Сказано это было безжалостно, непреклонно, но не дерзко, не вызывающе: неожиданная жалобность Ивана не тронула Епифания, но и не обольстила, не лишила трезвости. Он понимал её природу, зная, как любит Иван выставлять напоказ свои муки и горести и как нравится ему, когда его жалеют, когда скорбят вместе с ним о его нелёгкой доле. Нелёгкой, верно. Даже то, каким застал он его сегодня, подтверждало это. Доля его и вправду была трудна, жестока, но, к чести своей, он стойко сносил её (это тоже знал Епифаний), и не только сносил – дерзко противоборствовал ей, а вот удержаться, не выпятить этого, не приподнять повыше, на обозрение всем, – не мог. Вероятно, страсть к лицедейству проявляла себя и тут, но было и другое – глубинное, сокровенное, может быть, не совсем и осознанное, а потому и не лишённое искренности, не превратившееся в заведомое притворство и игру в мученичество. Это и в самом деле не было игрой в мученичество – это было возвеличение мученичества и себя в нём.

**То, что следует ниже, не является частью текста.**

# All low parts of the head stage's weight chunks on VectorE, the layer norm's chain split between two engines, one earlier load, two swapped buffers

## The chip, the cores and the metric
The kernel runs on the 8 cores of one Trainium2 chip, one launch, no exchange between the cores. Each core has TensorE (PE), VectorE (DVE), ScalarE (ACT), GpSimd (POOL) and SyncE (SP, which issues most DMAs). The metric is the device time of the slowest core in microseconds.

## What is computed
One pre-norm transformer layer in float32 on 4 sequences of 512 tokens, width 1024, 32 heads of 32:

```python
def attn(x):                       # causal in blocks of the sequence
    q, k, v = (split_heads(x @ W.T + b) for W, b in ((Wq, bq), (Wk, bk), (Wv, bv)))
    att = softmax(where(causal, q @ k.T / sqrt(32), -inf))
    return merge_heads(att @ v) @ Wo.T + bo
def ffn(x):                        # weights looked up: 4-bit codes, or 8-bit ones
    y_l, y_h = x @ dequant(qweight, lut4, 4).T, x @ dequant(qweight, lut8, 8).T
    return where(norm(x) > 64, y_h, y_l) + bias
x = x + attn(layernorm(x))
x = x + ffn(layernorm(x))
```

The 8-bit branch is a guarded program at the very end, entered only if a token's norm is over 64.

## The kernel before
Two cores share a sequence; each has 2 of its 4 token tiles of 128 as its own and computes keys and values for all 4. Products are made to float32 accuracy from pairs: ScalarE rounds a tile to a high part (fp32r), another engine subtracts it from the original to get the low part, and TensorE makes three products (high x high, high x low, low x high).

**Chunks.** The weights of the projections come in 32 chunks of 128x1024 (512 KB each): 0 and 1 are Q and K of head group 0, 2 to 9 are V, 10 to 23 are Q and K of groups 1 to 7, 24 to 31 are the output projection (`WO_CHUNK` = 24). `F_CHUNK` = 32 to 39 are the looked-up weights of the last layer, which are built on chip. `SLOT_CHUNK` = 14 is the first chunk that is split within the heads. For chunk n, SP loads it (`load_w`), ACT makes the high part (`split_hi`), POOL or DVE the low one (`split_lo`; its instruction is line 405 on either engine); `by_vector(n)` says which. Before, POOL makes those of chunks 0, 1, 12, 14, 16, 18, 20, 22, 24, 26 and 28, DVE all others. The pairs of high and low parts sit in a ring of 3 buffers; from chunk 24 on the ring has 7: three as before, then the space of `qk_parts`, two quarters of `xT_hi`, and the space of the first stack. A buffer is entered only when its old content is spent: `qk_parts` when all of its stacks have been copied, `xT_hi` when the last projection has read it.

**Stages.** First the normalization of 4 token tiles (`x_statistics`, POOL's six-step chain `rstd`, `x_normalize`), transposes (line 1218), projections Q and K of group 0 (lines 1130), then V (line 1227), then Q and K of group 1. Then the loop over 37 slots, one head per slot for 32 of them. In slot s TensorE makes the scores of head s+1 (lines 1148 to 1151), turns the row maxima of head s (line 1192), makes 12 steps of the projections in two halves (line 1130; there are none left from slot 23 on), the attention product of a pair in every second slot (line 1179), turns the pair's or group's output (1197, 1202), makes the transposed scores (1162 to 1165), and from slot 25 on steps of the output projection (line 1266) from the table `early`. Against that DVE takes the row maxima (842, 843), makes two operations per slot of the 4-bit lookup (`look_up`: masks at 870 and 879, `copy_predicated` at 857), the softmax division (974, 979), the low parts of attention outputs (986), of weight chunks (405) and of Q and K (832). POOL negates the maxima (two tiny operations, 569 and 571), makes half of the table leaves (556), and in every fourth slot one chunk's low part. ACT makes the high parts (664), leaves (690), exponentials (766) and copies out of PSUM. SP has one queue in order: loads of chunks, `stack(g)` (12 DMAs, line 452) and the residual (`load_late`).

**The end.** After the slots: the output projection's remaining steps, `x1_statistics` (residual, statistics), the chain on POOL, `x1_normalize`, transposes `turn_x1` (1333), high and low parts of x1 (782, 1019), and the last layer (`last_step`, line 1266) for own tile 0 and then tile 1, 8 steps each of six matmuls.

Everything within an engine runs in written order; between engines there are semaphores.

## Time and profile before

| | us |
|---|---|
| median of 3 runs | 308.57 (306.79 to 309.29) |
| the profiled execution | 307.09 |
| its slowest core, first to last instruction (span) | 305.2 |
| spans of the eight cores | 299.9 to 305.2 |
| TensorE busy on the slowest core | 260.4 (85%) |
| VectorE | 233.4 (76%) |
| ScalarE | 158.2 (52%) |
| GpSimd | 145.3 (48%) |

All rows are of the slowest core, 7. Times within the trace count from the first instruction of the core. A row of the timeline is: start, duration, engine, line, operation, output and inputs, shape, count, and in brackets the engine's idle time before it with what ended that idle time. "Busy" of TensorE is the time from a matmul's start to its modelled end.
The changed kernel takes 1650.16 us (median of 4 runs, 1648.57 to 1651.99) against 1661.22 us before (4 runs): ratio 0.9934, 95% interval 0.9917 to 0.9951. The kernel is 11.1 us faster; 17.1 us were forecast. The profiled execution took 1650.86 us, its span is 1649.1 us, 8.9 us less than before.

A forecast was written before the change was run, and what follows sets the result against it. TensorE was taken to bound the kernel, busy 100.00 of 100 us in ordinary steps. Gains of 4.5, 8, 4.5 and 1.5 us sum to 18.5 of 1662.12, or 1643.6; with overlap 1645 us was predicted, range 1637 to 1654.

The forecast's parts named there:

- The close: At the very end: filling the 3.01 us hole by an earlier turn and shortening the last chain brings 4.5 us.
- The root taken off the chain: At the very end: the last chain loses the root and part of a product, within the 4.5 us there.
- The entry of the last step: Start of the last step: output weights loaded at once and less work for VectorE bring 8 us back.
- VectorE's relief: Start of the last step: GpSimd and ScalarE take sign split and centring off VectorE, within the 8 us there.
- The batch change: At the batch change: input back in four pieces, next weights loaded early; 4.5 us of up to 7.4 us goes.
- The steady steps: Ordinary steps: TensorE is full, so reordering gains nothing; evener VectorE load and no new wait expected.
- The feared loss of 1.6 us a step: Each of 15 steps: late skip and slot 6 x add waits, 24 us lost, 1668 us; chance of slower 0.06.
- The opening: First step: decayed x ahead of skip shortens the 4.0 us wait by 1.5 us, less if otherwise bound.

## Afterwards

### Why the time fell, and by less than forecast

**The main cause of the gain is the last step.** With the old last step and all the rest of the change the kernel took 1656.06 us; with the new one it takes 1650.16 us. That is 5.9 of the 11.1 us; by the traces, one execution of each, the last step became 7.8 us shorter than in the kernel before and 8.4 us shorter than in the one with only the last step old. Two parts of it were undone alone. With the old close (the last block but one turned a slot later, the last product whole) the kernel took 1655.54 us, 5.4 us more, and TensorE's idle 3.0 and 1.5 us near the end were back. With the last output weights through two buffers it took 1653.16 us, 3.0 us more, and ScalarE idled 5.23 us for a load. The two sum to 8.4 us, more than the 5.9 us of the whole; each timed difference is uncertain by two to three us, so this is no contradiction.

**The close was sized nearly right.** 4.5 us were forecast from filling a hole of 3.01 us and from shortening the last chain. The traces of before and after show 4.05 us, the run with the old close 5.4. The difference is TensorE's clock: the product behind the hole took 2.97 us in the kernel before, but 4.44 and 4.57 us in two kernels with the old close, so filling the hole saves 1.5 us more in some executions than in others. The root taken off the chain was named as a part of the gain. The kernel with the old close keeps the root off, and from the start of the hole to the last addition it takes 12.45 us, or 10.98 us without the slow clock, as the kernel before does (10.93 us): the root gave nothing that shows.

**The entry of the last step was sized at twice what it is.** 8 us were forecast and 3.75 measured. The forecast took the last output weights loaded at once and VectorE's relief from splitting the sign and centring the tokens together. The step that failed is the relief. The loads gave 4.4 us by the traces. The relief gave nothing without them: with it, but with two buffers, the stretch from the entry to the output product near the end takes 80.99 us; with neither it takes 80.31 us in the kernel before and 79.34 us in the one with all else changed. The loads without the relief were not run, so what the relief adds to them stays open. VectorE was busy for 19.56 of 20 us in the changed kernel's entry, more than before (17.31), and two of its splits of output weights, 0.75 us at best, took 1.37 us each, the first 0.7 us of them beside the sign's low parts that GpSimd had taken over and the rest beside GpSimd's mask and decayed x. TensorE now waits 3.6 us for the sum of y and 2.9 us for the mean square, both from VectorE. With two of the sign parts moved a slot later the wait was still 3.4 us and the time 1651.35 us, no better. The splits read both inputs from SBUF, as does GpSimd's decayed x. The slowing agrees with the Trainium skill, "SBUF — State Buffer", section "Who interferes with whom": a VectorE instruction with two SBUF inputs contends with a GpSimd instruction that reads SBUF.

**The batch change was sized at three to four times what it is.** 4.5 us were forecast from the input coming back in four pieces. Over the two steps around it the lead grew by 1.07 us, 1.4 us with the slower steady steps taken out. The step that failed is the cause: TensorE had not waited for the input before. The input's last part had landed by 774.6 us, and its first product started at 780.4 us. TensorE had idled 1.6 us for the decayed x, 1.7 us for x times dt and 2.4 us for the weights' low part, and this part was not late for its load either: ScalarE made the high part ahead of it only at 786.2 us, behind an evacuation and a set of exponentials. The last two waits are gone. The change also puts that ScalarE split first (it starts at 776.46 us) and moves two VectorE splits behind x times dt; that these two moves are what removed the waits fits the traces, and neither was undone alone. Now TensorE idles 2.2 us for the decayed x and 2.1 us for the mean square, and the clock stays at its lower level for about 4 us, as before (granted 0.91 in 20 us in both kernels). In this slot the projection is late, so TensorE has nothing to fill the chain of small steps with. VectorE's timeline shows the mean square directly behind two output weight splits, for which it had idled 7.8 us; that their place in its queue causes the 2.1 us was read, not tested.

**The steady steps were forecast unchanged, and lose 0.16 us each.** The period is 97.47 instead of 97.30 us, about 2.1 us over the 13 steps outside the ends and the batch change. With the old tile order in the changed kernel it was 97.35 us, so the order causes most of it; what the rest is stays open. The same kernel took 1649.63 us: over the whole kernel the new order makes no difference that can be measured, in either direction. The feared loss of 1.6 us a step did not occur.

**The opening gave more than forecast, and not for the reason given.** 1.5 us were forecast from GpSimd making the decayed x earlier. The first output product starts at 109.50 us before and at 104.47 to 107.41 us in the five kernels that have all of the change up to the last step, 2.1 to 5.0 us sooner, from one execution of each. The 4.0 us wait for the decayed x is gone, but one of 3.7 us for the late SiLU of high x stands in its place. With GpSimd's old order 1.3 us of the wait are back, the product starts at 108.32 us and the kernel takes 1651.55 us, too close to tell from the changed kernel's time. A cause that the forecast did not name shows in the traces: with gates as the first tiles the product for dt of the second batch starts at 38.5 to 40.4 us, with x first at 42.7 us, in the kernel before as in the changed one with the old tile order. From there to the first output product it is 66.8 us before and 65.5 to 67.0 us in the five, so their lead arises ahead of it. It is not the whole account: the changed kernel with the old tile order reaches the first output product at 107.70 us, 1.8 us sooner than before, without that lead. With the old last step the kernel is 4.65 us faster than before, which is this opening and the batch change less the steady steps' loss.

Ипостась мученика, страдальца не могла не привлекать его: от мученика до святого всего один шаг, а святость – величайшее обретение. Его прямые предки Александр Невский и Дмитрий Донской – святые! Их имена навечно вписаны в святцы! В их честь возводят храмы! Им поклоняются! Неужто же он не достоин такого?! Неужто же его деяния и подвиги не равны их деяниям и подвигам?! Им воздано также и за страдания, за великие муки, которые вытерпели они, неся свой крест. Но и он пьёт из той же чаши! Она тоже не минула его! Он тоже мученик, тоже страдалец, и крест его так же тяжек!
Но святость, даже если он заслужит её, – и утеха, и вечное успокоение, и вечное блаженство – это там, за гробом. А здесь, в жестокой земной жизни, всё его человеческое остаётся с ним, и его не заслонишь царским, не обольстишь, не подкупишь венцами и скипетрами, не подавишь никаким усилием воли; больное, горькое, нескорбевшееся, оно рвётся наружу – за состраданием, за сочувствием, и тянется к ним, ищет их, пускаясь на всякие уловки и ухищрения, или просто, вот так, как сейчас, взывает, просит...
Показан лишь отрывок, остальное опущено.